What better accompaniment to festive feasting and your impending food coma than a roundup of tasty stories from 2019?
Sit back as Imperial serves up some festive food for thought, featuring unusual stuffing, strange pudding, dried cricket snacks, and food sensors. After all, ‘tis the season to be jolly and enjoy all the treats Christmas has to offer!
In the 1800s, lobsters were considered the food of slaves and prisoners; a poor person’s food. Likewise sushi, before it was trendy, was once looked down upon. So why are these foods now considered delicacies around the world - and could the same PR makeover happen for insects?
There are tangible benefits to incorporating insects into food: they use less land, energy and water, and produce fewer greenhouse gases than traditional meats like chicken and beef. They’re also better for us: they are rich in protein, fat, and energy and can be a significant source of vitamins and minerals.
Through her latest research, Dr Tilly Collins from Imperial’s Centre for Environment Policy found that if we are serious about getting people to eat insects regularly, then the less visible they are the better – think powdered crickets for a protein boost. It also seems the younger generation is more comfortable with the idea of minced insect burgers than older people. After all, who doesn’t love an alternative to high-sugar snacks?
Read more: Eating insects makes sense. So why don’t we?
Worldwide, one third of the food produced – equivalent to 1.3 billion tonnes – is thrown away each year. Discarding food that’s safe to eat, at supermarkets and at home, is a contributing factor, as 60 per cent of discarded food that has passed the use-by date is perfectly safe to eat.
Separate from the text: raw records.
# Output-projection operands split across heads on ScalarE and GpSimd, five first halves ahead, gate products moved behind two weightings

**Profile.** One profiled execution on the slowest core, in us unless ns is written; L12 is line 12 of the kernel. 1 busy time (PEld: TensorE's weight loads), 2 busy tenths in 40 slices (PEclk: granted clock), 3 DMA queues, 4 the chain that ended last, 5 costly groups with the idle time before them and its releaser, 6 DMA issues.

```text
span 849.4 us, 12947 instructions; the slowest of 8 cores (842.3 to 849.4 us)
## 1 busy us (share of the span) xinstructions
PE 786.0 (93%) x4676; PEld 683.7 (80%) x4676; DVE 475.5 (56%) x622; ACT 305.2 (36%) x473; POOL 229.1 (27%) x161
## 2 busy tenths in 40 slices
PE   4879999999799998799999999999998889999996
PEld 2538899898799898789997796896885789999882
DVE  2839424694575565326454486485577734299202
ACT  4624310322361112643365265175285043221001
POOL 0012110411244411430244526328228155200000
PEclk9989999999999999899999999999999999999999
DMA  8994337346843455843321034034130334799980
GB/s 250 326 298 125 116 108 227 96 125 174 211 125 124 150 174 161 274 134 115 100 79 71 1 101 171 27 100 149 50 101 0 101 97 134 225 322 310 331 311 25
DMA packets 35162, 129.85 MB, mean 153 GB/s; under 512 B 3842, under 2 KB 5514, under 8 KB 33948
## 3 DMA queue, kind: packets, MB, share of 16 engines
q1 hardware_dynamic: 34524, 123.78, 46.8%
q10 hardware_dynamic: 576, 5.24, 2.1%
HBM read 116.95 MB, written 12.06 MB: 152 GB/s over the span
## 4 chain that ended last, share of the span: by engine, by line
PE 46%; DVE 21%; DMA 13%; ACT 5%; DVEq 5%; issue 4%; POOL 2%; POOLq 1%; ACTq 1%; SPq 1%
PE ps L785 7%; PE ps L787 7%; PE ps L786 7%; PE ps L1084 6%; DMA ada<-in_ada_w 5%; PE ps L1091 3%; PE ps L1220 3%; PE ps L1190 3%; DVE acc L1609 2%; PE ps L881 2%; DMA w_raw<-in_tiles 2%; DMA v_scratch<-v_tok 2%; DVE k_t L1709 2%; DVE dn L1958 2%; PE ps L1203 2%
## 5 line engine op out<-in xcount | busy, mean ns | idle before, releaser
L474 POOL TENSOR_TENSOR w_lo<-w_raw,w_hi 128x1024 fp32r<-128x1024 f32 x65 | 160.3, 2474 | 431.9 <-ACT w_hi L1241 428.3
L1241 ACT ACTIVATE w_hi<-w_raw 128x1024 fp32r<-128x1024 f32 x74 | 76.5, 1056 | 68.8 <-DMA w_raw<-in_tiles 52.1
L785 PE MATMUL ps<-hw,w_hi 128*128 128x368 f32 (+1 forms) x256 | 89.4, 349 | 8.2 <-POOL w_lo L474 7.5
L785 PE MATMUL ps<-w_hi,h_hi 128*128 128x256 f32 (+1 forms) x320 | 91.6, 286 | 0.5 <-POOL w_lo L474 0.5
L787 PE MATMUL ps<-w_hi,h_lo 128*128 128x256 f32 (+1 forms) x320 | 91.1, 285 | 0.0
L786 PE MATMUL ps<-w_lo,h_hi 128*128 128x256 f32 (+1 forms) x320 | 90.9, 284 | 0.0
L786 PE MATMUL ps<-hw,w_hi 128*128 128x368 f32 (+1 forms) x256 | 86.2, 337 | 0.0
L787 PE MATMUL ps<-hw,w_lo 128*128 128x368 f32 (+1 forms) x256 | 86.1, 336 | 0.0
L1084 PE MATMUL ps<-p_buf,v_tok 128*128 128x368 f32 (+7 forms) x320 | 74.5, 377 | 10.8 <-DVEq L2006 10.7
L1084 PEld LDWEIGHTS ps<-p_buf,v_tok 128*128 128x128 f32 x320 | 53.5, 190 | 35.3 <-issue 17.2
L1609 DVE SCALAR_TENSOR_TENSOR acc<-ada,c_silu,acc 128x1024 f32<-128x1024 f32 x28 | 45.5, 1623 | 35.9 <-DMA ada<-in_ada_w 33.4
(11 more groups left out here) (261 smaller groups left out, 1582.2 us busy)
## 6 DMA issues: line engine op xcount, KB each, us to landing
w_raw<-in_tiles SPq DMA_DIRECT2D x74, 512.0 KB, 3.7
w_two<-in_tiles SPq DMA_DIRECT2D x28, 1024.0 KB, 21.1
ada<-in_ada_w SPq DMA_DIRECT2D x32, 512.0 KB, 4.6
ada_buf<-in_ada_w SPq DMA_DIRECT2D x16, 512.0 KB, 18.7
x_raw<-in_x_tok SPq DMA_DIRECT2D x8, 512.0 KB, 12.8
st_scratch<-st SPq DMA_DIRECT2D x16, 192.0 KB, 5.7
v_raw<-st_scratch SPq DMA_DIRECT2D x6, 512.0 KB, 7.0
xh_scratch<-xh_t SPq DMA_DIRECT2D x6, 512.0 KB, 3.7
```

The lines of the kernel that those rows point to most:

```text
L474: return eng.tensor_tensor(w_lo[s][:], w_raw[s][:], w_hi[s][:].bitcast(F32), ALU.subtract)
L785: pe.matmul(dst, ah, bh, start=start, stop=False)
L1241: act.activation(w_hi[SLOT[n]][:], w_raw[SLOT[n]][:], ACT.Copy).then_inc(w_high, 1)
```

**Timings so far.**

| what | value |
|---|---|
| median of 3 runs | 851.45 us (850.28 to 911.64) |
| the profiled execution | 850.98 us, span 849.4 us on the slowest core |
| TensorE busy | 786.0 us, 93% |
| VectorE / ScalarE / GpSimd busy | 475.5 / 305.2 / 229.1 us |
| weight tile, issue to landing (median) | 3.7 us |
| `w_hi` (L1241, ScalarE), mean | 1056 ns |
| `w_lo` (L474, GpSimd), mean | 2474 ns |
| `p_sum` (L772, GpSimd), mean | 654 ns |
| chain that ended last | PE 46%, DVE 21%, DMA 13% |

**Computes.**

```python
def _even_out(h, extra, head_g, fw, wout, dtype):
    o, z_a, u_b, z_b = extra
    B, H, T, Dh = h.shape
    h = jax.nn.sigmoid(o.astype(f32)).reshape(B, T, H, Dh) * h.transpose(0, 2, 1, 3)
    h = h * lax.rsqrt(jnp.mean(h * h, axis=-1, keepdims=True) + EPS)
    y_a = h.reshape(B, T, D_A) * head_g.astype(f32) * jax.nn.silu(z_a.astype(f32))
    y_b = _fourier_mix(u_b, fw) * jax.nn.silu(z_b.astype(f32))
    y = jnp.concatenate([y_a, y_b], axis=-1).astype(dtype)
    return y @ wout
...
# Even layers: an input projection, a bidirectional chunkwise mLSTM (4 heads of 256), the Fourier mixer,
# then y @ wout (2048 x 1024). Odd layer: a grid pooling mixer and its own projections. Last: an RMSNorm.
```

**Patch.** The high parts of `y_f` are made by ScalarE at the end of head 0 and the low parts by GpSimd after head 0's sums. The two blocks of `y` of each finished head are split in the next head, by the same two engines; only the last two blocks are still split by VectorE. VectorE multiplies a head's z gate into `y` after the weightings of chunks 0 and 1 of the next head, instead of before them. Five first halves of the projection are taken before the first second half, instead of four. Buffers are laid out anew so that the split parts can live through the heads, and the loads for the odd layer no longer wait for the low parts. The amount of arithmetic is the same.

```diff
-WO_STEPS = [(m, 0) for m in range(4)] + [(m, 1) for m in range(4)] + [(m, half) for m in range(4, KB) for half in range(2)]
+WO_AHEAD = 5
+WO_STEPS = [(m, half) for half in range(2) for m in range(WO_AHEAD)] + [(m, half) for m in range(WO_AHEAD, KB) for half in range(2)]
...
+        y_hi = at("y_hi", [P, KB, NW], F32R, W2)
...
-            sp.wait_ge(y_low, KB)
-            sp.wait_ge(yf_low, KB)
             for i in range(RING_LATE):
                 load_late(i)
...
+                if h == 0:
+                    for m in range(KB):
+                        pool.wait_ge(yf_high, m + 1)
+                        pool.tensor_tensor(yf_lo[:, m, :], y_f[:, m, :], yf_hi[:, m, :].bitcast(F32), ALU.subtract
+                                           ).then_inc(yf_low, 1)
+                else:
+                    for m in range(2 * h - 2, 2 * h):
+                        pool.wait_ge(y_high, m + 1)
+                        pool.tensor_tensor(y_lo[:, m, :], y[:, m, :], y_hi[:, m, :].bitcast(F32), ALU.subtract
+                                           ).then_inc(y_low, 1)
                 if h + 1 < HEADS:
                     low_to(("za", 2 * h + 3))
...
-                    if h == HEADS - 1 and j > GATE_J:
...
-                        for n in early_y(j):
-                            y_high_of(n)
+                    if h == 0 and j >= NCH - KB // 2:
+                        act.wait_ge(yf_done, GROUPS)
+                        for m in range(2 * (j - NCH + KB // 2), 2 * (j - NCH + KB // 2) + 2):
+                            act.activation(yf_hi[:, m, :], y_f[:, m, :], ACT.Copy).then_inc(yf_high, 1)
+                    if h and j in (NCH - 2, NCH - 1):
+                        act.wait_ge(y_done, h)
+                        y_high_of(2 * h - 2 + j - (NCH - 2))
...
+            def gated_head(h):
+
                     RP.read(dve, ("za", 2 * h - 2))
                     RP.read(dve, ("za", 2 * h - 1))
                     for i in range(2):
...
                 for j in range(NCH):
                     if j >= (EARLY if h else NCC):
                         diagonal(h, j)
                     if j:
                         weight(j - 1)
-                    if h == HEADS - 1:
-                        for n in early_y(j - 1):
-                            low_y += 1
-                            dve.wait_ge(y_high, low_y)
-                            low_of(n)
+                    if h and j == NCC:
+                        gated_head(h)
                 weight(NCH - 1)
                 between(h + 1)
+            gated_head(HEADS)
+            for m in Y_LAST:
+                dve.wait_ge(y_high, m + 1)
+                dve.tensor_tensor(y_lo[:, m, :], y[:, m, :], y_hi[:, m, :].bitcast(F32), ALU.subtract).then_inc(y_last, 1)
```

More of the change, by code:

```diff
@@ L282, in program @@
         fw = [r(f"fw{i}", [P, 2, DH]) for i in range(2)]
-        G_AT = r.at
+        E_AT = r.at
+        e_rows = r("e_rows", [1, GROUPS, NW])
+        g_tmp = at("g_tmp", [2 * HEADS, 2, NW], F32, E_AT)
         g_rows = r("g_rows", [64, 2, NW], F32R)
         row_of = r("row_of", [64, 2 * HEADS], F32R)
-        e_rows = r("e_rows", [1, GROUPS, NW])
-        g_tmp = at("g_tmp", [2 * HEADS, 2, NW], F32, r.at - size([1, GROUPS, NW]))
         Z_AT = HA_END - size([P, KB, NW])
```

So what if our smartphones could detect whether food has actually gone off? Researchers at Imperial have set out to combat this imbalance with a new sensor that can detect spoilage gases in meat and fish products. Using eco-friendly gas sensors printed on cellulose paper, they measuring the difference in conductance of the cellulose paper as the gasses in the food packaging changed.
These types of sensors were more accurate and cheaper than the ones currently on the market, and can combined with a series of microchips that lets consumers read the data from their own smartphone. The researchers hope to expand the applications of the sensors to the detection of air quality, disease markers in breath, and chemicals in agriculture.
London Marathon runners got a fun surprise at mile 23 this year. Their Lucozade Sport was provided in 25ml Ooho seaweed ‘bubbles’ made by the Skipping Rocks Lab, an innovative sustainable packaging startup founded by Imperial alumni Pierre Paslier and Rodrigo Garcia.
Ooho is an edible, tasteless and biodegradable membrane made from plants and seaweed, filled with a drink of your choice. The capsules have double membranes made with just two ingredients: sodium alginate (a natural thickener made from algae), and calcium chloride. By combining the two, the team created a transparent gel wall that is just solid enough to hold liquid inside.
Ooho is designed to be edible but will naturally decompose in just six weeks - a bit less than the 400 years for a regular plastic bottle. Also, the materials are much cheaper than plastic, making it the perfect sustainable way to cut down waste.
One way to reduce the environmental impact of meat consumption is to grow it in a lab, but the growth medium that’s used is very expensive and is harvested from pregnant cows. Both factors make lab grown meat unsustainable as an ethical, long term alternative.
In 2019, a group of Imperial students won £7,000 to tackle this problem.
Every year the Faculty of Natural Sciences Make a Difference Competition challenges three teams of undergraduate students to develop low-cost solutions to problems that impact society. Student team MultusMedia won the first place £7,000 prize for their technology to reduce the cost of lab-grown meat, with an animal-free culture medium based on genetically engineered yeast. The yeast produces mammalian growth factors eliminating the need for expensive and unethical growth mediums altogether.
The team’s aim is to bring down the cost of cultured meat and tackle the unsustainability of using livestock to produce meat – “we want to provide products people know and love, without the environmental impact,” the team said.
Students at the Department of Chemistry will receive crash course in culinary science in 2020, as Imperial teamed up with gastronomy expert Jozef Youssef to provide a unique new module, “Introduction to Culinary Practice”.
Working with food increasingly uses instruments taken directly from the world of chemical research, like centrifuges, rotary evaporators, and sonic homogenisers. Imperial’s Professor Roger Kneebone, who helped add the unconventional module to the curriculum said: "the Chemical Kitchen will encourage social cohesion amongst students, developing a sense of collegiality rather than competition within a safe environment."
Students can benefit from practising meticulous planning and detailed observation skills, which the department hopes will encourage appreciation of the parallels between the practice of chemistry and a range of other activities. The researchers say seeing this overlap in a practical setting could motivate students to thrive as experimental scientists.